Il n’y a rien qu’on ne puisse obtenir avec de la persistance
et de la détermination.
BodyFitness : Depuis combien de temps vous entraînez-vous
aux poids ?
Lee Banks : Avec mes propres poids depuis l’âge
de 12 ans, mais je n’ai concouru que plus tard. Maintenant,
je suis fier de l’avoir fait. J’ai commencé à
m’entraîner dans le garage de chez nous quand j’étais
encore très jeune et à aucun moment il ne m’est
venu à l’esprit que j’arriverais aussi loin en
ce sport.
BF : Cela a été certainement dur
de passer de vous entraîner seulement comme hobby à
combiner diète et séances en salle pour vous préparer
aux championnats. Qu’est-ce qui vous a amené à
vous intéresser au culturisme de compétition ?
LB : Le fait de faire la connaissance d’une
amie de ma femme qui avait réussi à transformer son
physique en deux ans et à devenir une grande compétitrice.
J’admirais ses exploits et j’ai essayé d’en
faire autant pour constater à quel point je pouvais développer
mon physique. C’est elle qui m’a motivé et m’a
poussé à avancer dans cette discipline. J’ai
pensé que si elle avait concrétisé ses rêves,
je pourrais moi aussi réaliser les miens, à condition
de travailler et de maîtriser les techniques qui me permettraient
de monter sur scène avec un physique spectaculaire.

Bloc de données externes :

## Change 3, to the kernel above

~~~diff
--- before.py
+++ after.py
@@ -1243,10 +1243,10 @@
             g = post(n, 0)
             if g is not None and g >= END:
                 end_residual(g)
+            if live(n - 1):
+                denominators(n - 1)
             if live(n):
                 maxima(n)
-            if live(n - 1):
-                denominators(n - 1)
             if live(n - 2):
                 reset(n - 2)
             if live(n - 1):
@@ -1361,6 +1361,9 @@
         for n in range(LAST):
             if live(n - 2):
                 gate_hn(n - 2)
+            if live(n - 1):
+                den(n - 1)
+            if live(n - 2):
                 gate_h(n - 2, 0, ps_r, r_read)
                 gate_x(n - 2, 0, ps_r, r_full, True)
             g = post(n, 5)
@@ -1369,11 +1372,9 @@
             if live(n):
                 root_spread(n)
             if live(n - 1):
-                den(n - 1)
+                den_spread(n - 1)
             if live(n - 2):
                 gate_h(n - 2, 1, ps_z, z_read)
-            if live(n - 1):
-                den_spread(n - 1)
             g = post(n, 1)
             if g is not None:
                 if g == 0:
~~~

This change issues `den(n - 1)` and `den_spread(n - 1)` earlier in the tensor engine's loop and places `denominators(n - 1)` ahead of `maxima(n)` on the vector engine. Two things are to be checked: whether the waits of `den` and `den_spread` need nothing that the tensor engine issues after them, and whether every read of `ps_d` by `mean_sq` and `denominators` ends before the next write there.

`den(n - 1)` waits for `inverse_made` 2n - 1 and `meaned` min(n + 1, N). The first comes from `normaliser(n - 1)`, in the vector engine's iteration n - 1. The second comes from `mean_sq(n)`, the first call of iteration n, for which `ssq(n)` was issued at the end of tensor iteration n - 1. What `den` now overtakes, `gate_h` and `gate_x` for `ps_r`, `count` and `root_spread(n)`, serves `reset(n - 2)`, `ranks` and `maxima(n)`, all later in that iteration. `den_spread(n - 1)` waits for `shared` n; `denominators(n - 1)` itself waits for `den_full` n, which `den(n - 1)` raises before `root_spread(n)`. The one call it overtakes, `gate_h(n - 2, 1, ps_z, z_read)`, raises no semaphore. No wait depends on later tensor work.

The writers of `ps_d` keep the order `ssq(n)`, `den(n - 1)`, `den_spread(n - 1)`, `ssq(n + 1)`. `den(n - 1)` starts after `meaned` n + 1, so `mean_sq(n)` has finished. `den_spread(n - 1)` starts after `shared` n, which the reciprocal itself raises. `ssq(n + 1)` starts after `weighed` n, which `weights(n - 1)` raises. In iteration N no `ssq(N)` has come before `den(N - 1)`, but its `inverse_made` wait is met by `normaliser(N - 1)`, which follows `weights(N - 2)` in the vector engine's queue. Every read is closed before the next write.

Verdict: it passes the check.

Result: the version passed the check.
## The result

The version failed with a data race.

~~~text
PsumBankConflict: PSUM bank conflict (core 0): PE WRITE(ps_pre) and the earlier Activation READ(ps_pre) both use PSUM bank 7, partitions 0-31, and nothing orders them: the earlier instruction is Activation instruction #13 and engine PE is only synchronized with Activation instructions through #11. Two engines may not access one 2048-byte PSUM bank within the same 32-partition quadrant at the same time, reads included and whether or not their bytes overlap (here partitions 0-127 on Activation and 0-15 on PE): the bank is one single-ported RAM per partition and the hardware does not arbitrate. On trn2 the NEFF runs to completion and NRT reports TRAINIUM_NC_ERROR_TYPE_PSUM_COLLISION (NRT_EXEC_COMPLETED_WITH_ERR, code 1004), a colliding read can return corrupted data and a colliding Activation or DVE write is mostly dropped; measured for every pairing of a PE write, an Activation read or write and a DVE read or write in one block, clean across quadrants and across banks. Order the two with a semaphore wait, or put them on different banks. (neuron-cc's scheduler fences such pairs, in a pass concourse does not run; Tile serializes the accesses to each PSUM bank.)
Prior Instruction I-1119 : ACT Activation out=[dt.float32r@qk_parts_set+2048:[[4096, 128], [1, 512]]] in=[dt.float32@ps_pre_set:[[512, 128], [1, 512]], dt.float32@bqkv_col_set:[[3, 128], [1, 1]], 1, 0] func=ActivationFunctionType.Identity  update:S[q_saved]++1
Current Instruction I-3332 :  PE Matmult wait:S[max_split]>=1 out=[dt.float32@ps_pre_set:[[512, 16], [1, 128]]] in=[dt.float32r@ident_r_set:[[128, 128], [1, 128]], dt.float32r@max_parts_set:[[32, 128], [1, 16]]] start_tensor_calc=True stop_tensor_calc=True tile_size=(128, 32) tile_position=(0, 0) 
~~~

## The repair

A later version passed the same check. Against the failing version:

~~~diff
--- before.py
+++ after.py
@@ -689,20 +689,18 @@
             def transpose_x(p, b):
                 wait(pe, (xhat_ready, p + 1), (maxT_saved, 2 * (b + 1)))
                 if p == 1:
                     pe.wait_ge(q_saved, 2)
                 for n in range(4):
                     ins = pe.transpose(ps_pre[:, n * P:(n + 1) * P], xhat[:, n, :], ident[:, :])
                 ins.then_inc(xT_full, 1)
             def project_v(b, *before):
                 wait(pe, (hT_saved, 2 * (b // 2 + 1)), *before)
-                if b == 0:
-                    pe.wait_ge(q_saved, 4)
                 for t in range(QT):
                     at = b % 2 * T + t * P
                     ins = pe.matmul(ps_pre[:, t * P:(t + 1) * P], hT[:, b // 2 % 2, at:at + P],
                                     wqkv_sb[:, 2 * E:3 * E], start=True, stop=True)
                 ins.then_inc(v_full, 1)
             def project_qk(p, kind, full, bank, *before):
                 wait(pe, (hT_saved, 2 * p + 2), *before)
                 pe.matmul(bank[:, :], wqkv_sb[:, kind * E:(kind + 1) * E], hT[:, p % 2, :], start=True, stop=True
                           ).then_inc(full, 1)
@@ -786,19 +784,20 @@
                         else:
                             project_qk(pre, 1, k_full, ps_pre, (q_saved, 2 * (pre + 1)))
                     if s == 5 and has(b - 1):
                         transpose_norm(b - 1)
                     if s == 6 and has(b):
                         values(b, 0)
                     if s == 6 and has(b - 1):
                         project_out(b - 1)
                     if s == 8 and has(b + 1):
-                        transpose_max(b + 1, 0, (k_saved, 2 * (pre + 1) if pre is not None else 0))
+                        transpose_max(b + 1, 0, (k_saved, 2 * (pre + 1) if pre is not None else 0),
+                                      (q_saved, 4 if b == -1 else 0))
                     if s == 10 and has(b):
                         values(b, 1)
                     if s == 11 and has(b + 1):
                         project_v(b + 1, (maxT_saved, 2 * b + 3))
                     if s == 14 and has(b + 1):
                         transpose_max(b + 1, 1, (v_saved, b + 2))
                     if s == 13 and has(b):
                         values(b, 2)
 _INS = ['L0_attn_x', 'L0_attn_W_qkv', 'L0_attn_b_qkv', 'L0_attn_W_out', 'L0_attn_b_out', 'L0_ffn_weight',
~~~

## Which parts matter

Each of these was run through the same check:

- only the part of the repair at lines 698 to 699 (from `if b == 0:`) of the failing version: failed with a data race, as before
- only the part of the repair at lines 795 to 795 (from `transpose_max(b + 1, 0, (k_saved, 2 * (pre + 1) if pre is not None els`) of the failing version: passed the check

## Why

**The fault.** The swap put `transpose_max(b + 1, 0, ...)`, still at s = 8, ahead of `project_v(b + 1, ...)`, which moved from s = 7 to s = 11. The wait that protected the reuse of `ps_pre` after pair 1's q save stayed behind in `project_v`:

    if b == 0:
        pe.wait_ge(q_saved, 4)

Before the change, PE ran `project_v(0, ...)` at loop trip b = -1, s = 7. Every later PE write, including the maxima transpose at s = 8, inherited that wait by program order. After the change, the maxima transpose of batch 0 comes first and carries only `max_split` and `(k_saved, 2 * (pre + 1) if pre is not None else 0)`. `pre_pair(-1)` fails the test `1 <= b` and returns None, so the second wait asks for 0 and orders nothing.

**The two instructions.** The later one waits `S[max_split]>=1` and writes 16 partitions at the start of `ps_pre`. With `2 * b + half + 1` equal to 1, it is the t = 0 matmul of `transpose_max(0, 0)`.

BF : Vous intéressiez-vous à d’autres
activités physiques étant encore enfant ou l’entraînement
aux poids a-t-il été votre principale activité
physique depuis que vous aviez 12 ans ?
LB : Je pratiquais de nombreux sports, mais ce
que j’aimais surtout, c’était le culturisme.
J’étais bon en karaté, à tel point que
j’étais persuadé que je serais un grad karatéka
une fois adulte. En fait, j’aurais pu obtenir une ceinture
noire si j’avais voulu. A part cela, je jouais aussi au foot.
Je crois que tout ce que j’ai appris de ces sports m’a
aidé à me forger une carrière comme culturiste.
On ne sait jamais quand on aura besoin d’une vieille leçon.
BF : Venez-vous d’une famille d’athlètes,
ou êtes-vous le seul à vous être intéressé
aux sports ?
LB : Je n’ai qu’une soeur et ni elle
ni le reste de la famille ne s’intéressent à
ce genre d’activités.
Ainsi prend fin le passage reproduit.